L’autre voie, celle que nous proposons, vise à rebâtir le Parti
socialiste, en intégrant pleinement la logique de l’élection
présidentielle, mais en refusant d’y soumettre nos
fonctionnements internes. S’y résoudre, sans se perdre.
Elle fait le pari que la force des débats qui s’engagent dans la
société, au moment de l’élection présidentielle, est un point
d’appui essentiel pour donner un souffle nouveau à nos idéaux et
repenser notre parti. Pour cela, nous entendons confier une
élection primaire organisée par le parti, rassemblant largement
tous les électeurs de gauche et écologistes qui voudront participer
à cette désignation (moyennant cotisation très modeste), la
désignation du candidat à l’élection présidentielle.

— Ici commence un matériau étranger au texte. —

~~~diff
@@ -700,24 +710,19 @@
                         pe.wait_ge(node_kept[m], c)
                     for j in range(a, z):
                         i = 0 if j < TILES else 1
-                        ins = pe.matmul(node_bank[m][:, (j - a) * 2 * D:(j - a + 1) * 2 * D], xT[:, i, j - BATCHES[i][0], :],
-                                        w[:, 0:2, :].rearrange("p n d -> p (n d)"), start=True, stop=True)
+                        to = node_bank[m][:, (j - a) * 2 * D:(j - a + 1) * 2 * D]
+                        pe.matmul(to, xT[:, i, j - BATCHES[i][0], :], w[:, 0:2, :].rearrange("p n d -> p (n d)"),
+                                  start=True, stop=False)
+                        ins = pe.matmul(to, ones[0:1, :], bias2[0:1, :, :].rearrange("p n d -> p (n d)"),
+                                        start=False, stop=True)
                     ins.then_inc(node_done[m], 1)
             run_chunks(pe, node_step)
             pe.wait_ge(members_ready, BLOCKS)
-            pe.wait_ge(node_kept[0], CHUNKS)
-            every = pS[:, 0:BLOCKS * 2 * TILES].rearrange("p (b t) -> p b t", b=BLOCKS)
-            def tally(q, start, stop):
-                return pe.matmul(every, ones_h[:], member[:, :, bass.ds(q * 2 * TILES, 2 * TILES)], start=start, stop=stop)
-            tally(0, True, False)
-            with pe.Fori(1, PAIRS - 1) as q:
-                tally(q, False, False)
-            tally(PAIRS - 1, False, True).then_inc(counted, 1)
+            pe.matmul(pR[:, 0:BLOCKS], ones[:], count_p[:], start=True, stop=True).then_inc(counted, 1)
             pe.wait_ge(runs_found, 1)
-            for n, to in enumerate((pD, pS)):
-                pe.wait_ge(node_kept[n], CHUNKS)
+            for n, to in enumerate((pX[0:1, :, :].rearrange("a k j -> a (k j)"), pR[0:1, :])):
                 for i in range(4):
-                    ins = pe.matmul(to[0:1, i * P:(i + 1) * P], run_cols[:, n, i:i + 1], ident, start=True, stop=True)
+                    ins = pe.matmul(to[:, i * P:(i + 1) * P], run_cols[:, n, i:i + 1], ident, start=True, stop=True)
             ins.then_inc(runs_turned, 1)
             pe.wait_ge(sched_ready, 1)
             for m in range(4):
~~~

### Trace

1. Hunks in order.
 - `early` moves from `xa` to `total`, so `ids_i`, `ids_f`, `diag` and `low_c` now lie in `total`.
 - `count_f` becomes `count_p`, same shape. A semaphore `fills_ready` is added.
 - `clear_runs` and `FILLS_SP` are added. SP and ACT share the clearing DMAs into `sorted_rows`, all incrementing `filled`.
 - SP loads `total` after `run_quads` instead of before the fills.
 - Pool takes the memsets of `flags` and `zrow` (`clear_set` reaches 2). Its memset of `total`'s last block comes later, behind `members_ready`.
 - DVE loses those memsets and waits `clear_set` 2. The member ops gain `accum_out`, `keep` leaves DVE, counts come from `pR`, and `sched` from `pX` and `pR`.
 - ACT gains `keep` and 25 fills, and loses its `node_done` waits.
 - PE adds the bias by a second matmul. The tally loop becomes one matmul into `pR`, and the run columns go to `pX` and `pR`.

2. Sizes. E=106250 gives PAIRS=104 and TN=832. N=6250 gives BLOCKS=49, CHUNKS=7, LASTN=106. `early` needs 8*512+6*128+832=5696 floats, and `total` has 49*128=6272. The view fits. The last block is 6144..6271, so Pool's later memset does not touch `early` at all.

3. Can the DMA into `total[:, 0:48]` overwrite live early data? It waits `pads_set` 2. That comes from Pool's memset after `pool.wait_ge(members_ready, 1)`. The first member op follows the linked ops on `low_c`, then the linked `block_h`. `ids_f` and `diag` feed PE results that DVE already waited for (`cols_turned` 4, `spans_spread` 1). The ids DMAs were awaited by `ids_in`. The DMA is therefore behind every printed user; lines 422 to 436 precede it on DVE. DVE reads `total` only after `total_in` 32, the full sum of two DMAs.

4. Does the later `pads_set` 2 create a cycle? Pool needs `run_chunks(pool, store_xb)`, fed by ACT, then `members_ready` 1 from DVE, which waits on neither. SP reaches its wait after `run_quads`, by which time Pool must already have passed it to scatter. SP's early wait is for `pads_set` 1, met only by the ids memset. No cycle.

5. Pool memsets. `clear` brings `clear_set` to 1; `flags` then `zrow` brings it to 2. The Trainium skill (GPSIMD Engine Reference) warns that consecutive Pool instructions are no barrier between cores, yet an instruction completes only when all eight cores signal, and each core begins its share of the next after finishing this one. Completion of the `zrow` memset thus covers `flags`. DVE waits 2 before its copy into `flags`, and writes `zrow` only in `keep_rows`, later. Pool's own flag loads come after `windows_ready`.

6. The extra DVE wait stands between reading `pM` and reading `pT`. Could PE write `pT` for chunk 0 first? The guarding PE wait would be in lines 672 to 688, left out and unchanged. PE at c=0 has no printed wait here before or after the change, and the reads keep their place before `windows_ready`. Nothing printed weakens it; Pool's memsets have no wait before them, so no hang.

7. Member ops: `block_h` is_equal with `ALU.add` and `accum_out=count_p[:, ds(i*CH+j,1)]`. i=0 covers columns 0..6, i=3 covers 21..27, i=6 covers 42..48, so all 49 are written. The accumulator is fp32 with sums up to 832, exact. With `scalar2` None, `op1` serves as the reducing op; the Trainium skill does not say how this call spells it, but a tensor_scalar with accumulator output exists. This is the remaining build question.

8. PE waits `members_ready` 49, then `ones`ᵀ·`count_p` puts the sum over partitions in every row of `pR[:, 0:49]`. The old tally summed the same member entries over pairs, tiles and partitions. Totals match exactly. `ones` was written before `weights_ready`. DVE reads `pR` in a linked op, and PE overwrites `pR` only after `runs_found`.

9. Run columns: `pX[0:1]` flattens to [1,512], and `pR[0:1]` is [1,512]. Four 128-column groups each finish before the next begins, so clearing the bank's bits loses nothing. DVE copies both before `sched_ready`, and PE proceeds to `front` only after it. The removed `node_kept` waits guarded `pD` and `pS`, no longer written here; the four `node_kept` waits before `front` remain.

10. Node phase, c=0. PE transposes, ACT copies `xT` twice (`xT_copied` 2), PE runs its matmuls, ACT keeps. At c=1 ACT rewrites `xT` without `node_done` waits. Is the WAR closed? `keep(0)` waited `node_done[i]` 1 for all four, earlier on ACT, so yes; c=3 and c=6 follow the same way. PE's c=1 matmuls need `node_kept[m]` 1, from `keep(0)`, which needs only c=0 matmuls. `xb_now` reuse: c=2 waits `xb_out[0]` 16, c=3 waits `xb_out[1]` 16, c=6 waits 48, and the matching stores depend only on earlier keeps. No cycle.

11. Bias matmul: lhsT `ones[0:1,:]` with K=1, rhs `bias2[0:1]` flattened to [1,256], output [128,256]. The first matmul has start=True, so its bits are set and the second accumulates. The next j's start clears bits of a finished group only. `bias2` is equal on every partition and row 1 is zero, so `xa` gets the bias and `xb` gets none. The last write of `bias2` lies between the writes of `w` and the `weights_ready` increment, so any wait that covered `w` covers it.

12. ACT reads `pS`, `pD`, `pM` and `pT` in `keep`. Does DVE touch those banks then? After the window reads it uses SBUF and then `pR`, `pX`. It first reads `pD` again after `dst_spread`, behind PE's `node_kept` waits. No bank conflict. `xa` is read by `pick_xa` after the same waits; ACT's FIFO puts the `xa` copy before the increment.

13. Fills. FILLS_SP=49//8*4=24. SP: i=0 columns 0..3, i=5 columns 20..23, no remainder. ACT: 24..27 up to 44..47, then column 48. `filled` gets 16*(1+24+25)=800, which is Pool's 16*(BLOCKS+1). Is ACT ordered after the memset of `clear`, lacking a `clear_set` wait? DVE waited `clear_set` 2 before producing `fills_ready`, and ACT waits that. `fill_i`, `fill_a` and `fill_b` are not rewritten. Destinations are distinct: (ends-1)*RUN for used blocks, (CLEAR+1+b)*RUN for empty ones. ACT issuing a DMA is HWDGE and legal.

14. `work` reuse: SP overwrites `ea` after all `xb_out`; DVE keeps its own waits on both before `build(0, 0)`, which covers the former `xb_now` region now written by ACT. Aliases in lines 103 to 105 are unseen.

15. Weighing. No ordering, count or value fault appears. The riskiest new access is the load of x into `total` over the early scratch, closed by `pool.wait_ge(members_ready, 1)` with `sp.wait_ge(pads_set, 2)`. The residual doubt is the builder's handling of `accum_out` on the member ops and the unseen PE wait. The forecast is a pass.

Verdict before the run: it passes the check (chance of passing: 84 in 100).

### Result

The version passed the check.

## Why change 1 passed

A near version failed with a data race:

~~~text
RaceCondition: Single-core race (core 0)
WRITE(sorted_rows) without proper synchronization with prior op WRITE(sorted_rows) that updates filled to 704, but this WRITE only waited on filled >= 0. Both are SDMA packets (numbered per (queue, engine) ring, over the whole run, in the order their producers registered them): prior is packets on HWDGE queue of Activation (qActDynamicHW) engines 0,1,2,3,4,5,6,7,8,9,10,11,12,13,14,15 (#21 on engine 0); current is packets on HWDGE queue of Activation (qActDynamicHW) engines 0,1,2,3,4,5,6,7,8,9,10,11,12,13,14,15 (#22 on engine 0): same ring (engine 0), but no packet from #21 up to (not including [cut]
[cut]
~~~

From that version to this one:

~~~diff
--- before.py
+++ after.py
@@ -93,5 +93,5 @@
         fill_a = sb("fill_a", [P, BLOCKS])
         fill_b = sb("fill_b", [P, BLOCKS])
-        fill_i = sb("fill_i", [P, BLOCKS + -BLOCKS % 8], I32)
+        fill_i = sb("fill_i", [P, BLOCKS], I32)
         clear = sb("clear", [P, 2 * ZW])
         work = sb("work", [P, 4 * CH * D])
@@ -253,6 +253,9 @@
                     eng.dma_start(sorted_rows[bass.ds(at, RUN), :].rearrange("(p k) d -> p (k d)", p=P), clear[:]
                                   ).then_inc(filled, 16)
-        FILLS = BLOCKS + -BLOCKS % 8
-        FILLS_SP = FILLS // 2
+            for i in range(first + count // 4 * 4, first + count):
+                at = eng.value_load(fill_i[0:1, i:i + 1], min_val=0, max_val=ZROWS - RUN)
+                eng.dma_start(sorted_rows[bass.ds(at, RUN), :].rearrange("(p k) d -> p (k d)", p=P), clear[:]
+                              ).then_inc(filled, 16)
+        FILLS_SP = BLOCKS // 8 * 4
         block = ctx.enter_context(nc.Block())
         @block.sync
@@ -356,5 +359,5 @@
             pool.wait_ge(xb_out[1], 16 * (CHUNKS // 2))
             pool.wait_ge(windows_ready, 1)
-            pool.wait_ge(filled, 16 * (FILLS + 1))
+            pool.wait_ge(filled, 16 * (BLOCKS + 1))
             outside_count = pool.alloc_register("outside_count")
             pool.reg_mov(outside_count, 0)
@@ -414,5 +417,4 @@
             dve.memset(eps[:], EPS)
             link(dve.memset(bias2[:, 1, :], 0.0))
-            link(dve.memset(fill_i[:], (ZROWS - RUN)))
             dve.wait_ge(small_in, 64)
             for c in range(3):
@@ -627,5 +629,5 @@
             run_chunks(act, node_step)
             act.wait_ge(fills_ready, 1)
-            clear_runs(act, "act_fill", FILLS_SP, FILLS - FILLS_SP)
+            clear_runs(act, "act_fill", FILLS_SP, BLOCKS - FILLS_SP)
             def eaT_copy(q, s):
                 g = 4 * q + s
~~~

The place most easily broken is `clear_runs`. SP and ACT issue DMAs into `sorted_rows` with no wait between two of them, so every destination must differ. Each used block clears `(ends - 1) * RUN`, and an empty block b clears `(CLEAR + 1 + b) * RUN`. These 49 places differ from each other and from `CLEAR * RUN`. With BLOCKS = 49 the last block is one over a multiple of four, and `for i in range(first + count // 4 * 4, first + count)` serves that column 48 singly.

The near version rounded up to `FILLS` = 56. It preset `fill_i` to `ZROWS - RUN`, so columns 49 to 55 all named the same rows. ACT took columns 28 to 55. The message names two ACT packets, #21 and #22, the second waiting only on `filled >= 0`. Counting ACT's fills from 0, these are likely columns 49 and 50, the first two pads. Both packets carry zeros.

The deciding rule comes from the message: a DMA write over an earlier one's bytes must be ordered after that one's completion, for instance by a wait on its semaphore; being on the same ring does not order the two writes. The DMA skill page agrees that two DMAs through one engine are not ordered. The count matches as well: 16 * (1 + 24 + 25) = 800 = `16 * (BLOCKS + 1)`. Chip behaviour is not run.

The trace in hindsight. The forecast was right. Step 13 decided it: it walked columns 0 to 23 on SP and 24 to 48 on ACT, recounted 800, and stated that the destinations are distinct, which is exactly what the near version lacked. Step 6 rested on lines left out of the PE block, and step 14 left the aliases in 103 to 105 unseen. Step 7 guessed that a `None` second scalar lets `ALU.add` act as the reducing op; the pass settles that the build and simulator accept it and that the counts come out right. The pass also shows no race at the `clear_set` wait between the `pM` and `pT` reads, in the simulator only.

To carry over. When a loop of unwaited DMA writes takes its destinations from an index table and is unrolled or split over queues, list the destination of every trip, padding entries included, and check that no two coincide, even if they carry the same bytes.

Organisée 12 mois avant l’élection, cette désignation
« populaire » (il faut viser un collège électoral de plusieurs millions
d’électeurs de gauche), outre la dynamique qu’elle créera, libèrera
le Parti socialiste des combats sclérosants de l’investiture.

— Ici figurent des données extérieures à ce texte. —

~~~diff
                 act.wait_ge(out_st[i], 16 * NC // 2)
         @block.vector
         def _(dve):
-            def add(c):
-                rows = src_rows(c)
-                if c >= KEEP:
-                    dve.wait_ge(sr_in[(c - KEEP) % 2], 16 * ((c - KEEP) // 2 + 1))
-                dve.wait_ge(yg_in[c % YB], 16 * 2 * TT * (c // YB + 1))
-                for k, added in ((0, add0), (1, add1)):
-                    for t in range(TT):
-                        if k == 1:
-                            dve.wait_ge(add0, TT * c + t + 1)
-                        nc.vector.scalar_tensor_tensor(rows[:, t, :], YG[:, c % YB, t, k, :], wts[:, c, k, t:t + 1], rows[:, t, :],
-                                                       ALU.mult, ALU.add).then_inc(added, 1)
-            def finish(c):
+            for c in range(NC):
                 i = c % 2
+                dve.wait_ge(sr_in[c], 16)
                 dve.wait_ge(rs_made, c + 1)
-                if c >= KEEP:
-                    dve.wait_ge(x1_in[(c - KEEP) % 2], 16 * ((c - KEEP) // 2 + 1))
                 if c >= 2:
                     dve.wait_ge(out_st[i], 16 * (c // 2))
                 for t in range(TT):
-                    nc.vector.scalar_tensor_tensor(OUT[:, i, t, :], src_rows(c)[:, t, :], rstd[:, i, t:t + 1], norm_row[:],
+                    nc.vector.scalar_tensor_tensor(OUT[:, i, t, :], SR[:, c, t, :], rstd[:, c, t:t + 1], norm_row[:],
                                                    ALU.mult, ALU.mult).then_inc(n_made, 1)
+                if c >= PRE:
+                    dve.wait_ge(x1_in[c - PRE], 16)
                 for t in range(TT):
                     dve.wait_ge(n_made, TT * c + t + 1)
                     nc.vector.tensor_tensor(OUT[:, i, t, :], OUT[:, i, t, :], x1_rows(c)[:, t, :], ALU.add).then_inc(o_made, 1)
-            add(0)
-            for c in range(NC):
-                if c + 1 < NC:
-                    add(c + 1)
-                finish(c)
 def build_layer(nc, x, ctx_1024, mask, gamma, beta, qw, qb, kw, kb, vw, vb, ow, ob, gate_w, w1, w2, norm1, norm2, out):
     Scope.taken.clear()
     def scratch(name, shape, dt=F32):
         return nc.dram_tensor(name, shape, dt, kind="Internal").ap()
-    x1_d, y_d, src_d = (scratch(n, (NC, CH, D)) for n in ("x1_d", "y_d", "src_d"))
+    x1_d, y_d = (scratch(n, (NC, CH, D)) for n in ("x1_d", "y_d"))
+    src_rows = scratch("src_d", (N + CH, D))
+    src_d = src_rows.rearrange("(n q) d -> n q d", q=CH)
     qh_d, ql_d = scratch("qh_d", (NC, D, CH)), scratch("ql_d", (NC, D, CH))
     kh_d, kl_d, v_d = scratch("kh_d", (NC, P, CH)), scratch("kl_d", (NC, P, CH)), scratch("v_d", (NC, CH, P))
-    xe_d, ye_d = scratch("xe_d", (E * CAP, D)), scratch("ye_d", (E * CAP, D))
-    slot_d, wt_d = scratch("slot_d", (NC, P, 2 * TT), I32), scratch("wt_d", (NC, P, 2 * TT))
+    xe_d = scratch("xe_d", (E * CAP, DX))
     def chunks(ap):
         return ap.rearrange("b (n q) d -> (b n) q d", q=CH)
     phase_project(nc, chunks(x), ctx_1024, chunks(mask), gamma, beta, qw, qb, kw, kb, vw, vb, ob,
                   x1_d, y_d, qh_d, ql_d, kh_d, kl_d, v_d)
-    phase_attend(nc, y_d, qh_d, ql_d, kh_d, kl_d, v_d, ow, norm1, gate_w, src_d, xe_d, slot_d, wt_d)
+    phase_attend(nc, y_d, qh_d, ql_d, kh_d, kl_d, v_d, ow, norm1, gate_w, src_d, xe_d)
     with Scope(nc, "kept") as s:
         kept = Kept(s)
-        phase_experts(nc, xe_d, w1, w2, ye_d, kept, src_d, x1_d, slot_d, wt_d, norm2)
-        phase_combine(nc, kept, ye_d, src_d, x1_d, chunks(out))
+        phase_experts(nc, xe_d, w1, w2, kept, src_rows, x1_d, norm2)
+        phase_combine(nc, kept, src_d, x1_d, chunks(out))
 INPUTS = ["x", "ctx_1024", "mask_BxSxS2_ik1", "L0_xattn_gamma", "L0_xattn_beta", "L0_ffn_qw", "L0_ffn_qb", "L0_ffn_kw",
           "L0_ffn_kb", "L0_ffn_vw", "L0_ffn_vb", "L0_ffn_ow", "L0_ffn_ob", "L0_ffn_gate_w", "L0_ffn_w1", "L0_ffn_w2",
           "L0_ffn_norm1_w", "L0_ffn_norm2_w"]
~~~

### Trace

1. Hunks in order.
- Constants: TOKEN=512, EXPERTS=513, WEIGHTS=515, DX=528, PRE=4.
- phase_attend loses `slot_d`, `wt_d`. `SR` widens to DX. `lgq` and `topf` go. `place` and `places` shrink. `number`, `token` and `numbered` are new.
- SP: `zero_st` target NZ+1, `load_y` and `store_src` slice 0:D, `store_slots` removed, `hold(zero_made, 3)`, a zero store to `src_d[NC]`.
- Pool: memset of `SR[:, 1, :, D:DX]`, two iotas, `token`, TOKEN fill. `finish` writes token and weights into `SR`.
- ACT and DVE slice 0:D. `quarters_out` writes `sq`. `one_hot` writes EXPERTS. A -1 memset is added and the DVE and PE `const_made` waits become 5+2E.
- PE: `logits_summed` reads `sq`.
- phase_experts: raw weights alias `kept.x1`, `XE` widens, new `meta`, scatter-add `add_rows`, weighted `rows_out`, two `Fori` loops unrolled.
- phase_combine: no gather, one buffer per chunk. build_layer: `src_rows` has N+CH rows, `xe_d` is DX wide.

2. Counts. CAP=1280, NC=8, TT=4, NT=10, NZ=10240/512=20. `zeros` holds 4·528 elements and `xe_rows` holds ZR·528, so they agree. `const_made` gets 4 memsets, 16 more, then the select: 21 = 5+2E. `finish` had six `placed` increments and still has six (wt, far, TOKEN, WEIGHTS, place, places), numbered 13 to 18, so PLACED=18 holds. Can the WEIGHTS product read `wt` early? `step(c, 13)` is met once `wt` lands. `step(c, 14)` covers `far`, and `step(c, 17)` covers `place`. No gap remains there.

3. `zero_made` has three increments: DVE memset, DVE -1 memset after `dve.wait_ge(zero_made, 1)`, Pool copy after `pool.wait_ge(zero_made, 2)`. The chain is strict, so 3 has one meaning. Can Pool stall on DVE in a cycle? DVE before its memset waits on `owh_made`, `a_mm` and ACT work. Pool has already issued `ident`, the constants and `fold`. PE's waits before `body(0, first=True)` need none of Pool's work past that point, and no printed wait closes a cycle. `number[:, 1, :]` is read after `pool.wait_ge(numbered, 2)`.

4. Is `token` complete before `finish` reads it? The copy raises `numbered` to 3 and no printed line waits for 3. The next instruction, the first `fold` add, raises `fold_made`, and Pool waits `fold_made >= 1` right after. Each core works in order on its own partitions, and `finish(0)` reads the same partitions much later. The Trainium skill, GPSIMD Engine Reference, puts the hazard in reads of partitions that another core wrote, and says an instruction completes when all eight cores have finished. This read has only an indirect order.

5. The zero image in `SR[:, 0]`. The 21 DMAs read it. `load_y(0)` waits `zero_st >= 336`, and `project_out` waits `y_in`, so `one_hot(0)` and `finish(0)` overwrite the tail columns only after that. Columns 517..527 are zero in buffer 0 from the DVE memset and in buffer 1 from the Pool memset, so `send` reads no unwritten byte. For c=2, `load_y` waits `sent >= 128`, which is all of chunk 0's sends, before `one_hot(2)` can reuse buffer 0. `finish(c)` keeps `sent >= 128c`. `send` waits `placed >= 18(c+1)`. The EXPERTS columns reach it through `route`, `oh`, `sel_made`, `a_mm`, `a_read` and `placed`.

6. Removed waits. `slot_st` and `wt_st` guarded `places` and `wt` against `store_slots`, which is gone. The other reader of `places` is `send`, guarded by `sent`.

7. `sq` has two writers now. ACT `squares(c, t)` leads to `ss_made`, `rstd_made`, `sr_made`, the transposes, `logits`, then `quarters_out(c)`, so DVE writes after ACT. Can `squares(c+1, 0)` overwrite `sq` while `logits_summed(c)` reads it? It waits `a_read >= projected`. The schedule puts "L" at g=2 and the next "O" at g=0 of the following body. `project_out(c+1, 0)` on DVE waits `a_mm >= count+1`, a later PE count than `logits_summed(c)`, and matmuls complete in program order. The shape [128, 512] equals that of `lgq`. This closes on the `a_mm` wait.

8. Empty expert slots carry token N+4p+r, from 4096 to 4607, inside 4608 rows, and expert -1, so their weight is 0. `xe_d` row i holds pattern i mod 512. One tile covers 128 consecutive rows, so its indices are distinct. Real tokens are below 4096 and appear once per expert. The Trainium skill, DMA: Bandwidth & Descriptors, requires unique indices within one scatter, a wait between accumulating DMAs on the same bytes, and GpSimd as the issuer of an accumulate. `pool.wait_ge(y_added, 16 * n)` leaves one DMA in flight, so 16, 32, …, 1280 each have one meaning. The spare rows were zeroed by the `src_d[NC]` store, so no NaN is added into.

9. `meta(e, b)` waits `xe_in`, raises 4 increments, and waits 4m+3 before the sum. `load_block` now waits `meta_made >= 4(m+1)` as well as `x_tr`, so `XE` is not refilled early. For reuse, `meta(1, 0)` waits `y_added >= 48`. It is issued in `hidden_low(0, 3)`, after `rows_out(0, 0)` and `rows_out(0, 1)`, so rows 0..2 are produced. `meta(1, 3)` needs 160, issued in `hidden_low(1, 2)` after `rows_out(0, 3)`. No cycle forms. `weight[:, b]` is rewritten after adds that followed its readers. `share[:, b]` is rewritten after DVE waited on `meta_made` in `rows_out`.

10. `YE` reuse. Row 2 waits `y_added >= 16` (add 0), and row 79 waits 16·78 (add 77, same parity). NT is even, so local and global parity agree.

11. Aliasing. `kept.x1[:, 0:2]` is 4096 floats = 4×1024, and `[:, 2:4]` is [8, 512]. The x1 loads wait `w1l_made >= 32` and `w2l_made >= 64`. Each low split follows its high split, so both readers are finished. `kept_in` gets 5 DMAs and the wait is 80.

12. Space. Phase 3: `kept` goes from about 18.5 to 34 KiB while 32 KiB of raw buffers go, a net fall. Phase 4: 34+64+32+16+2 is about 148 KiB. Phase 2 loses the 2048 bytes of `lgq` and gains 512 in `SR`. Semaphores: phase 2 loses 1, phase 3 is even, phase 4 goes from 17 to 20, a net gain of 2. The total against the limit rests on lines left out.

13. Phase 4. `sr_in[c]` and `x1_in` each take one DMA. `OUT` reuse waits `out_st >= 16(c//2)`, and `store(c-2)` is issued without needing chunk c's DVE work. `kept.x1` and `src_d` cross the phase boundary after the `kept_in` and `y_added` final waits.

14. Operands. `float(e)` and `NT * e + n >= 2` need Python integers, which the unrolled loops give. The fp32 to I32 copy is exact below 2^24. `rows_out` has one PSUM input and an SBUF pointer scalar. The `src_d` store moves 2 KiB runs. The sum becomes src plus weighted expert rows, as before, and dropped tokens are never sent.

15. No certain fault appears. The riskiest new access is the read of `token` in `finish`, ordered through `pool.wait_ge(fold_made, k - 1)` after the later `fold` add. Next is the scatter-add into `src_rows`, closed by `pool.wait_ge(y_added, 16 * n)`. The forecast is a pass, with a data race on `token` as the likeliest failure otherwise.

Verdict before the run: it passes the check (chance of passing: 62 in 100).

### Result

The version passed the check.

Soulagé des incessantes querelles de positionnement tactique
entre écuries présidentielles, le parti pourra travailler plus
librement son programme et consacrer toute son énergie à la
rénovation afin de devenir le fer de lance idéologique et
programmatique du futur candidat. Pour cela, il devra se doter
d’outils pour s’ancrer davantage dans la société à partir d’une force
militante renouvelée (organisation de ses relais dans le monde
économique et les services publics ; réappropriation de la
coordination directe de ses élus locaux ; développement des liens
avec les acteurs associatifs) ; travailler à penser les évolutions de
la société à moyen terme en créant un outil de réflexion ambitieux ;
créer un outil d’évaluation et de généralisation des politiques
menées localement par nos élus ; développer des services pour
sa base sociale, voire aider à la constitution d’outils financiers
d’investissements sociaux lui permettant de prendre des
participations financières minoritaires pour contribuer à l’innovation
et l’expérimentation sociale (émergence de nouvelles formes
économiques, pluralisme dans les médias). À côté de ces
missions nouvelles, il continuera bien sûr à définir les orientations
et à investir les candidats pour les élections locales et législatives.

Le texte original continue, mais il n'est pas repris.